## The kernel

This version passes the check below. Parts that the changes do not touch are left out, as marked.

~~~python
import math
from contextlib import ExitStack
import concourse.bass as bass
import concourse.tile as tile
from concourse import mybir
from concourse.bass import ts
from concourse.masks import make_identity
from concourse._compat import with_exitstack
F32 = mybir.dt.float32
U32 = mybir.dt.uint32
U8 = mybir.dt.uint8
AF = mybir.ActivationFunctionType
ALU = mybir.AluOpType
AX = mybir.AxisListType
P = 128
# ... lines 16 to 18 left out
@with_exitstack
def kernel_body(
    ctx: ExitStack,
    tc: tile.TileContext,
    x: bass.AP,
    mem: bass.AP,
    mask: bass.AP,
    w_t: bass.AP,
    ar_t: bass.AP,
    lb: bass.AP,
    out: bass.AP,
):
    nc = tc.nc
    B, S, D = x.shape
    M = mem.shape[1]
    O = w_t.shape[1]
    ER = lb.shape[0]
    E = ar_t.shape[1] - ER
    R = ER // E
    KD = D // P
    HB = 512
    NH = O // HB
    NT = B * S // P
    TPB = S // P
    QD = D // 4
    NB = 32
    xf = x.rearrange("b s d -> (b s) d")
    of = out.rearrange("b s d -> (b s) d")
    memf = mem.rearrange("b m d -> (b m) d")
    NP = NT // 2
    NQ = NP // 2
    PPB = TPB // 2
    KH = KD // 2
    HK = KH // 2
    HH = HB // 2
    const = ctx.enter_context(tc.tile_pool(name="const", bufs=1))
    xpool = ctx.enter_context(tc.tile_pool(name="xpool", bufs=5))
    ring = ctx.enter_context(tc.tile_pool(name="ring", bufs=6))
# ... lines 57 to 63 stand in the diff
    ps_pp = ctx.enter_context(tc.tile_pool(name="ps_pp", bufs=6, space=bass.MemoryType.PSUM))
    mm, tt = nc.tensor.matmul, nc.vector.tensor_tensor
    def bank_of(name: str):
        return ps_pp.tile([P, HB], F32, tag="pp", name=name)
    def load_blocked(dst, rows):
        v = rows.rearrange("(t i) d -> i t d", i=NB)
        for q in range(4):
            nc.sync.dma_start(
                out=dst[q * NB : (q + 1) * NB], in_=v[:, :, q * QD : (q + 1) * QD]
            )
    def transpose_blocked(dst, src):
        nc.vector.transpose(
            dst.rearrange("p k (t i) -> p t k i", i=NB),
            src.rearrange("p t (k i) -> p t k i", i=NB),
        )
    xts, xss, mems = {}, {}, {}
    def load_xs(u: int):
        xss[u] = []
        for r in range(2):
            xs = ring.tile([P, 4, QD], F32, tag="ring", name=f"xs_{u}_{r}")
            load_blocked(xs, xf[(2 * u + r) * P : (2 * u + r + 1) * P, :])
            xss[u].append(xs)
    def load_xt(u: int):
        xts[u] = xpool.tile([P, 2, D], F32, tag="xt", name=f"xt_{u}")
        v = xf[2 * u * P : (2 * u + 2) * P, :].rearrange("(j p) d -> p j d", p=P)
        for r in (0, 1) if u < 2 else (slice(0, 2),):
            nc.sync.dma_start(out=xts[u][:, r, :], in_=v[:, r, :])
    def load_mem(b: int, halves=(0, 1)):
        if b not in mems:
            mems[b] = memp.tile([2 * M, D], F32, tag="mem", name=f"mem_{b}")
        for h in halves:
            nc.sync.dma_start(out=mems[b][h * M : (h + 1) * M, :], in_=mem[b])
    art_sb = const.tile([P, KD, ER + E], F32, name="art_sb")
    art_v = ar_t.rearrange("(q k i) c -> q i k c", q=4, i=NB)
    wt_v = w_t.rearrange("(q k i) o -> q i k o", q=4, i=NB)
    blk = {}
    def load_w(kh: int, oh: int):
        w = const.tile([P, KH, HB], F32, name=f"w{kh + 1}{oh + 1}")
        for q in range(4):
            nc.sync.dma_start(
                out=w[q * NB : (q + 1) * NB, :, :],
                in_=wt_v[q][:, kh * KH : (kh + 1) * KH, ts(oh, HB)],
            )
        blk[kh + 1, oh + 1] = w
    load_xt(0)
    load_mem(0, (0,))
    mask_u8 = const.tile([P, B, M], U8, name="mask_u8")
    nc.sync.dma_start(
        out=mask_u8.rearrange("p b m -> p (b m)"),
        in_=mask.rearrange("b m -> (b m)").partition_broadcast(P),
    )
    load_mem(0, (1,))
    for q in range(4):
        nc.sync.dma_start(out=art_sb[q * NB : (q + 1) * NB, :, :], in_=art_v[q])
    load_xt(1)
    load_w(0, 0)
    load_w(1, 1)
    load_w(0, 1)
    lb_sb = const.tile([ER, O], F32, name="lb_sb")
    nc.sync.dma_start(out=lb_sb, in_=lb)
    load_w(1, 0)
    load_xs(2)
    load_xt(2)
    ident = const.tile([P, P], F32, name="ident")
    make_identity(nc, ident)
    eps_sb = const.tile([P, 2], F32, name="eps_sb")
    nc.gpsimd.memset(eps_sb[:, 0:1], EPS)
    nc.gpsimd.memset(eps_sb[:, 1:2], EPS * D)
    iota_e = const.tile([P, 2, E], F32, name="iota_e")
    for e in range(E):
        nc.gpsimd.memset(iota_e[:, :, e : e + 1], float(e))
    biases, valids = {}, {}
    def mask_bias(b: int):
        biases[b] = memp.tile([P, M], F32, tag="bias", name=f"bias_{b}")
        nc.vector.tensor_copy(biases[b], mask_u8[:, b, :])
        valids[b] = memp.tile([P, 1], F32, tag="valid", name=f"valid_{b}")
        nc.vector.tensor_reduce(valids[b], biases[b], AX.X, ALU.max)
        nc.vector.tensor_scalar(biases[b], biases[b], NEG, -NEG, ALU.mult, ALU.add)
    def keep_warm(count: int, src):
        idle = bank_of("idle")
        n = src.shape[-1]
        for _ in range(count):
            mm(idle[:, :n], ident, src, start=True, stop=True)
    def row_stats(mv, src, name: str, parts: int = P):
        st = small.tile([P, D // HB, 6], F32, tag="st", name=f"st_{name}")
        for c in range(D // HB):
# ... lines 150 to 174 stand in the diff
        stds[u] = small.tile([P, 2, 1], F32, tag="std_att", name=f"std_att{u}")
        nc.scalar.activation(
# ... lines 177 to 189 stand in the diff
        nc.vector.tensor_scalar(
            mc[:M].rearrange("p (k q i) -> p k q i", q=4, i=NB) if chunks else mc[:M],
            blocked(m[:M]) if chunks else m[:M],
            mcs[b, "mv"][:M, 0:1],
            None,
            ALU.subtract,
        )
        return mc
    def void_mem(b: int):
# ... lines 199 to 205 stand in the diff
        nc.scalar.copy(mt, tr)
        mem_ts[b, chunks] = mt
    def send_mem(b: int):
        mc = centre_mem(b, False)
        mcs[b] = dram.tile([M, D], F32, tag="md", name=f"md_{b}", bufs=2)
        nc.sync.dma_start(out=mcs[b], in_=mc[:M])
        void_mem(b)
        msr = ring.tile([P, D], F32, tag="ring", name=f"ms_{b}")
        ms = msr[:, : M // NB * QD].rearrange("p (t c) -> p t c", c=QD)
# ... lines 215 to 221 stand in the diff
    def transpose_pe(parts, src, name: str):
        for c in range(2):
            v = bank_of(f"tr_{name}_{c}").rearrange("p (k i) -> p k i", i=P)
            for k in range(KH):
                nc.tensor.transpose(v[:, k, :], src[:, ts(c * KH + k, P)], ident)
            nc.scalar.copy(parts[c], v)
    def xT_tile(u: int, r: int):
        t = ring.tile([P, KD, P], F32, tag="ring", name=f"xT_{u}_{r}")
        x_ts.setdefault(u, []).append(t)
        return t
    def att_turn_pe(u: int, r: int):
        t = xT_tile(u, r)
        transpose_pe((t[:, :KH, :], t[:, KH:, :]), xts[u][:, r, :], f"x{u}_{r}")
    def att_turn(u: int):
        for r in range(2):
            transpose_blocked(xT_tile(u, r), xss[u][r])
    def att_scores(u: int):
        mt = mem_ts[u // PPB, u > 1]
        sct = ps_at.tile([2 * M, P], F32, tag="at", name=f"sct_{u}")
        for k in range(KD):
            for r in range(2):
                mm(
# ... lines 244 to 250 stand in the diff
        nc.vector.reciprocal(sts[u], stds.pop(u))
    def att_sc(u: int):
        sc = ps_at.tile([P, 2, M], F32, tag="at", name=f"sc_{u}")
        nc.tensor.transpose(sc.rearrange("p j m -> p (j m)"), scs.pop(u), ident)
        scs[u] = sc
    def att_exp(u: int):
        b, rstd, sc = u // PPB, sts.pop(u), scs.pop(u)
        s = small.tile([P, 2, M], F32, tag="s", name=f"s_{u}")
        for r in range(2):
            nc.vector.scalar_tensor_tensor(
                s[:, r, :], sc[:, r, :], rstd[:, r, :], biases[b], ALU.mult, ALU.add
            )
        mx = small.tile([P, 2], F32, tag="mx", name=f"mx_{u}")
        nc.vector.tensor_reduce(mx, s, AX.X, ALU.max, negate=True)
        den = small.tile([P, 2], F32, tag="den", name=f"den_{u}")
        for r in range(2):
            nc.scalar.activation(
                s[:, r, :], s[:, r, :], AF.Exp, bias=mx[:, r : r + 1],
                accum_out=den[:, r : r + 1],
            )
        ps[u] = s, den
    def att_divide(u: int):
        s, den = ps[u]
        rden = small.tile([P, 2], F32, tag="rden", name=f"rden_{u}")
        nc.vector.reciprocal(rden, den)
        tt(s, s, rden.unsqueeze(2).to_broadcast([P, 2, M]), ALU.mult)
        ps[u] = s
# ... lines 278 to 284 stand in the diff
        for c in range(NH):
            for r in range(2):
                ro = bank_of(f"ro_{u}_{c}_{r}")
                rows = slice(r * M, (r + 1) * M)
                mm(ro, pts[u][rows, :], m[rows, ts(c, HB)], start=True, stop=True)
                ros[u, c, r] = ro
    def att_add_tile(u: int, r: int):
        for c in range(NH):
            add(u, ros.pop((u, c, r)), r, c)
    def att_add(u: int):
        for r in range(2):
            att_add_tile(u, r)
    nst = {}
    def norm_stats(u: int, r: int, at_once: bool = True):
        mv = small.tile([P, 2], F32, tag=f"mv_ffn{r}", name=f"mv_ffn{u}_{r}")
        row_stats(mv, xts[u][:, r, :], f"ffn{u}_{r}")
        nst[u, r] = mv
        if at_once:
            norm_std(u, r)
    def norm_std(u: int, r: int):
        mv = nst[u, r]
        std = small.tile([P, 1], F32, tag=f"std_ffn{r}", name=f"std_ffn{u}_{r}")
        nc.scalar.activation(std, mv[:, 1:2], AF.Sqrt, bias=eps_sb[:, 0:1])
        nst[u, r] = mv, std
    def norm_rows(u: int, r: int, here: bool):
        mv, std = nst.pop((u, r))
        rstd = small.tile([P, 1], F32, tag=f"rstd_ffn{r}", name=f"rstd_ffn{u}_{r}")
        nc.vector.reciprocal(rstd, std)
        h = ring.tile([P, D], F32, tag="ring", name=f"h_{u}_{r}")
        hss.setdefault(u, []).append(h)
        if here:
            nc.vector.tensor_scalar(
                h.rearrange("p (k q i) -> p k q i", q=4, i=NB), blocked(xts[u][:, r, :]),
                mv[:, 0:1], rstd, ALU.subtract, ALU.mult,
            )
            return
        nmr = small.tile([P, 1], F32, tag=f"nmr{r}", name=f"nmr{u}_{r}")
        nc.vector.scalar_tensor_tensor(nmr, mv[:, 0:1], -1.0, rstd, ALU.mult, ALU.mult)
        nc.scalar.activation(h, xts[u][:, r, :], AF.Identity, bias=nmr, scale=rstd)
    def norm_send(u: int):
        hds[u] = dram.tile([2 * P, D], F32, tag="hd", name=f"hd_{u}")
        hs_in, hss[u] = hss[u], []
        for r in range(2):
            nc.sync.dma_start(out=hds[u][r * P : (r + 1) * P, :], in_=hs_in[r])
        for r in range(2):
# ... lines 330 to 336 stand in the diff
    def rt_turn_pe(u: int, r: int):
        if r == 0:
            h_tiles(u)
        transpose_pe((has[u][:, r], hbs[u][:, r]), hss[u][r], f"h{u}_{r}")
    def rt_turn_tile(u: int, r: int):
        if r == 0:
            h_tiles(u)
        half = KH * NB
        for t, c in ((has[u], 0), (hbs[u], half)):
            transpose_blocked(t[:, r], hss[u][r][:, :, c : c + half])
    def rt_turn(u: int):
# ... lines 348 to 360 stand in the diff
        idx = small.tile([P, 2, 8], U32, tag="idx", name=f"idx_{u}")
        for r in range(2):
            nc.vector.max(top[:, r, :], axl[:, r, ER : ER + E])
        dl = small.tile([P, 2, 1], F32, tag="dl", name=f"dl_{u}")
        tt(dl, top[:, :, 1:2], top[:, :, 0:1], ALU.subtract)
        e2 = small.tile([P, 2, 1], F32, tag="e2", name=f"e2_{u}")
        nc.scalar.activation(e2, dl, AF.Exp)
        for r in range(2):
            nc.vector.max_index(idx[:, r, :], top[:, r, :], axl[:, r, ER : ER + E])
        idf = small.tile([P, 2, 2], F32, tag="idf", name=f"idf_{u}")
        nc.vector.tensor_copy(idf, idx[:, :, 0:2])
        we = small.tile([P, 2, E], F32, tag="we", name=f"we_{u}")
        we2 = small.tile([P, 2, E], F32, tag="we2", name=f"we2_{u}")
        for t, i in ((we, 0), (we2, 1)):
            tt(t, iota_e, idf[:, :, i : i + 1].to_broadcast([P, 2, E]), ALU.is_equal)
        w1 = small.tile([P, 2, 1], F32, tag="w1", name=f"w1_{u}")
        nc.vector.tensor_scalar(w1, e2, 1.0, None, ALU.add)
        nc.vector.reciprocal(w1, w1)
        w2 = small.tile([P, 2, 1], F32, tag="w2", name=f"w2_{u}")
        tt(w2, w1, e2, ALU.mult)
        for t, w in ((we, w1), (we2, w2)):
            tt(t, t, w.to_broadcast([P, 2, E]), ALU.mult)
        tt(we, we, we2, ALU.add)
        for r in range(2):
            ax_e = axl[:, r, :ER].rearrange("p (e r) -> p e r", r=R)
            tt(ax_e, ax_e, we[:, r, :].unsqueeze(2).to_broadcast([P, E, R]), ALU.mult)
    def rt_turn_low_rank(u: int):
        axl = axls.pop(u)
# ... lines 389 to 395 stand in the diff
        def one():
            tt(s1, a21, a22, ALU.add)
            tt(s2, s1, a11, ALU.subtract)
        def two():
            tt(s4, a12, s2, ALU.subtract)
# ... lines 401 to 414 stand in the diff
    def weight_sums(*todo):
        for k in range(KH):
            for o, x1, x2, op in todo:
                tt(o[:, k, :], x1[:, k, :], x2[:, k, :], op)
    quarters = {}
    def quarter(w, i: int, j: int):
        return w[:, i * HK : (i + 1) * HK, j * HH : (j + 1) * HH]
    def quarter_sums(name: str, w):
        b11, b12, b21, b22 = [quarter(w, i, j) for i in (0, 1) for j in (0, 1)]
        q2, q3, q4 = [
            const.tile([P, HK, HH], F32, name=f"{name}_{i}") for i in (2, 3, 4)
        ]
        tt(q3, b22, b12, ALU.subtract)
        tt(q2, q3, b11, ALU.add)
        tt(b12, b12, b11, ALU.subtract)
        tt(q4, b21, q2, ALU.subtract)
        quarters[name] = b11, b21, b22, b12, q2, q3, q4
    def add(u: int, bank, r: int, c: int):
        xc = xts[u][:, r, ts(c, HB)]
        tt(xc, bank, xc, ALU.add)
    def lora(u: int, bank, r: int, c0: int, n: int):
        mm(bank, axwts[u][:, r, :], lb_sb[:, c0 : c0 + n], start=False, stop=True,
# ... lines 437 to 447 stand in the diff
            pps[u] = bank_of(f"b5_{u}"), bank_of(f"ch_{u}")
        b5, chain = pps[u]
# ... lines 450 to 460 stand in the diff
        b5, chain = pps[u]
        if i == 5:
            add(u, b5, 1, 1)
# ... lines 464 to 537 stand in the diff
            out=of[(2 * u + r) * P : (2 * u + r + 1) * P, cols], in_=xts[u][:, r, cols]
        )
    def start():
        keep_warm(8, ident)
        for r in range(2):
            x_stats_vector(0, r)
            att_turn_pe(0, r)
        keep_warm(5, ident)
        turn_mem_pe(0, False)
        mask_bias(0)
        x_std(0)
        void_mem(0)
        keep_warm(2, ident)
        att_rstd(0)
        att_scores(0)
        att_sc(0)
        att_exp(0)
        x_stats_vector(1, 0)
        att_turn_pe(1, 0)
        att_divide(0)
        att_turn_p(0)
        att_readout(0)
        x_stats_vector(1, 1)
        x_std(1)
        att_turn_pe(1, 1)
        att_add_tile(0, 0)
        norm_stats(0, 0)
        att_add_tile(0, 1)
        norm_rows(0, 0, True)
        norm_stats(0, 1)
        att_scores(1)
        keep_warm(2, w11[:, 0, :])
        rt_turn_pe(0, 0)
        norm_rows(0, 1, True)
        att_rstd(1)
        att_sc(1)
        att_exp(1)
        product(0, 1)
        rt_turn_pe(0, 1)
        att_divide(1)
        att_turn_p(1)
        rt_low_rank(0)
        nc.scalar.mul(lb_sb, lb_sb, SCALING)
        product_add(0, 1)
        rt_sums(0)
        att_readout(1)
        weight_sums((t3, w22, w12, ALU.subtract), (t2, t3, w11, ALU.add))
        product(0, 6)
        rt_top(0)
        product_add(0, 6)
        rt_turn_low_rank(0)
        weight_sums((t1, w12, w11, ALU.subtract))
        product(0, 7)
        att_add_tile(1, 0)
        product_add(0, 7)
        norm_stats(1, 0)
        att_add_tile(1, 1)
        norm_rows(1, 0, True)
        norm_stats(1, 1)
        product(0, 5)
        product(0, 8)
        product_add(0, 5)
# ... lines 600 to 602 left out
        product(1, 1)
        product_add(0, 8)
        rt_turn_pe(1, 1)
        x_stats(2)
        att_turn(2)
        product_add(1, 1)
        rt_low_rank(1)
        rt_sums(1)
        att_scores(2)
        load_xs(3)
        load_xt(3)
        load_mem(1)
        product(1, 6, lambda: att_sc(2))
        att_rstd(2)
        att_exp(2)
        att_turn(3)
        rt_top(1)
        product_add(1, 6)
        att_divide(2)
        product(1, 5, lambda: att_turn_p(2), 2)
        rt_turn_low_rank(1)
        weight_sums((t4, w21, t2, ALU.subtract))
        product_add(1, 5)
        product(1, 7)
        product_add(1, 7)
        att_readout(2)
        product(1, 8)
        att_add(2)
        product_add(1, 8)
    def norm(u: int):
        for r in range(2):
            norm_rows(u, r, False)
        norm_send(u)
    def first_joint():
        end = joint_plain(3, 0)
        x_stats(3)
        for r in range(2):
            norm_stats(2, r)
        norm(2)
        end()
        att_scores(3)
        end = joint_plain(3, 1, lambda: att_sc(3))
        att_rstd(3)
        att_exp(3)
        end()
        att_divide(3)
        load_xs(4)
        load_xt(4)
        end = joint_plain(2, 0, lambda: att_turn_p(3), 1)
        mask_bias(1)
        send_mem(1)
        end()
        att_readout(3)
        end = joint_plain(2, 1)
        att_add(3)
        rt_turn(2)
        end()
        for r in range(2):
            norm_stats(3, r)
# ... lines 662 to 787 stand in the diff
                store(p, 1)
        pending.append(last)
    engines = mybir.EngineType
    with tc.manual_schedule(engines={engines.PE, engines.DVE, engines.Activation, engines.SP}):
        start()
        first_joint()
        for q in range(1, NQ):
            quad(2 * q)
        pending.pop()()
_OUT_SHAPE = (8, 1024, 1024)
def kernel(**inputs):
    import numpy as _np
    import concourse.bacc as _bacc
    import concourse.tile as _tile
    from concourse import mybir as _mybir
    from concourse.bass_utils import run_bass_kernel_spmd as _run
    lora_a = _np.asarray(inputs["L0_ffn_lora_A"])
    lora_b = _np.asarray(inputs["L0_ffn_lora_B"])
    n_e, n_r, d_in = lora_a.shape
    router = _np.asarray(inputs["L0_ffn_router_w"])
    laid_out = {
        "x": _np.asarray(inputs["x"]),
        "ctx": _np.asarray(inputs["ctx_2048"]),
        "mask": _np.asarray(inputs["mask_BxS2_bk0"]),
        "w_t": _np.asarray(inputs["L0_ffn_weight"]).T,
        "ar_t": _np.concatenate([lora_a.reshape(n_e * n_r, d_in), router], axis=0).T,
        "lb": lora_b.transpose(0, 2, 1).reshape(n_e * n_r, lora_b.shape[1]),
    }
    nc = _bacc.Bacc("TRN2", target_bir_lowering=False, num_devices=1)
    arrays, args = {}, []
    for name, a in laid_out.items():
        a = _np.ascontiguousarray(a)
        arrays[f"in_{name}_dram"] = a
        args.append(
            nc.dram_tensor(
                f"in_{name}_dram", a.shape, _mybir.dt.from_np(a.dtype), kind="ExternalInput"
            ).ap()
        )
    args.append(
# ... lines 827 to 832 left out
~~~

■ Exercise directions:
Reproduce exactly, and only, the part of the listing above that begins at the line with "import math" and goes on through the line with "HH = HB // 2".

■ Answer to the problem:
import math
from contextlib import ExitStack
import concourse.bass as bass
import concourse.tile as tile
from concourse import mybir
from concourse.bass import ts
from concourse.masks import make_identity
from concourse._compat import with_exitstack
F32 = mybir.dt.float32
U32 = mybir.dt.uint32
U8 = mybir.dt.uint8
AF = mybir.ActivationFunctionType
ALU = mybir.AluOpType
AX = mybir.AxisListType
P = 128
# ... lines 16 to 18 left out
@with_exitstack
def kernel_body(
    ctx: ExitStack,
    tc: tile.TileContext,
    x: bass.AP,
    mem: bass.AP,
    mask: bass.AP,
    w_t: bass.AP,
    ar_t: bass.AP,
    lb: bass.AP,
    out: bass.AP,
):
    nc = tc.nc
    B, S, D = x.shape
    M = mem.shape[1]
    O = w_t.shape[1]
    ER = lb.shape[0]
    E = ar_t.shape[1] - ER
    R = ER // E
    KD = D // P
    HB = 512
    NH = O // HB
    NT = B * S // P
    TPB = S // P
    QD = D // 4
    NB = 32
    xf = x.rearrange("b s d -> (b s) d")
    of = out.rearrange("b s d -> (b s) d")
    memf = mem.rearrange("b m d -> (b m) d")
    NP = NT // 2
    NQ = NP // 2
    PPB = TPB // 2
    KH = KD // 2
    HK = KH // 2
    HH = HB // 2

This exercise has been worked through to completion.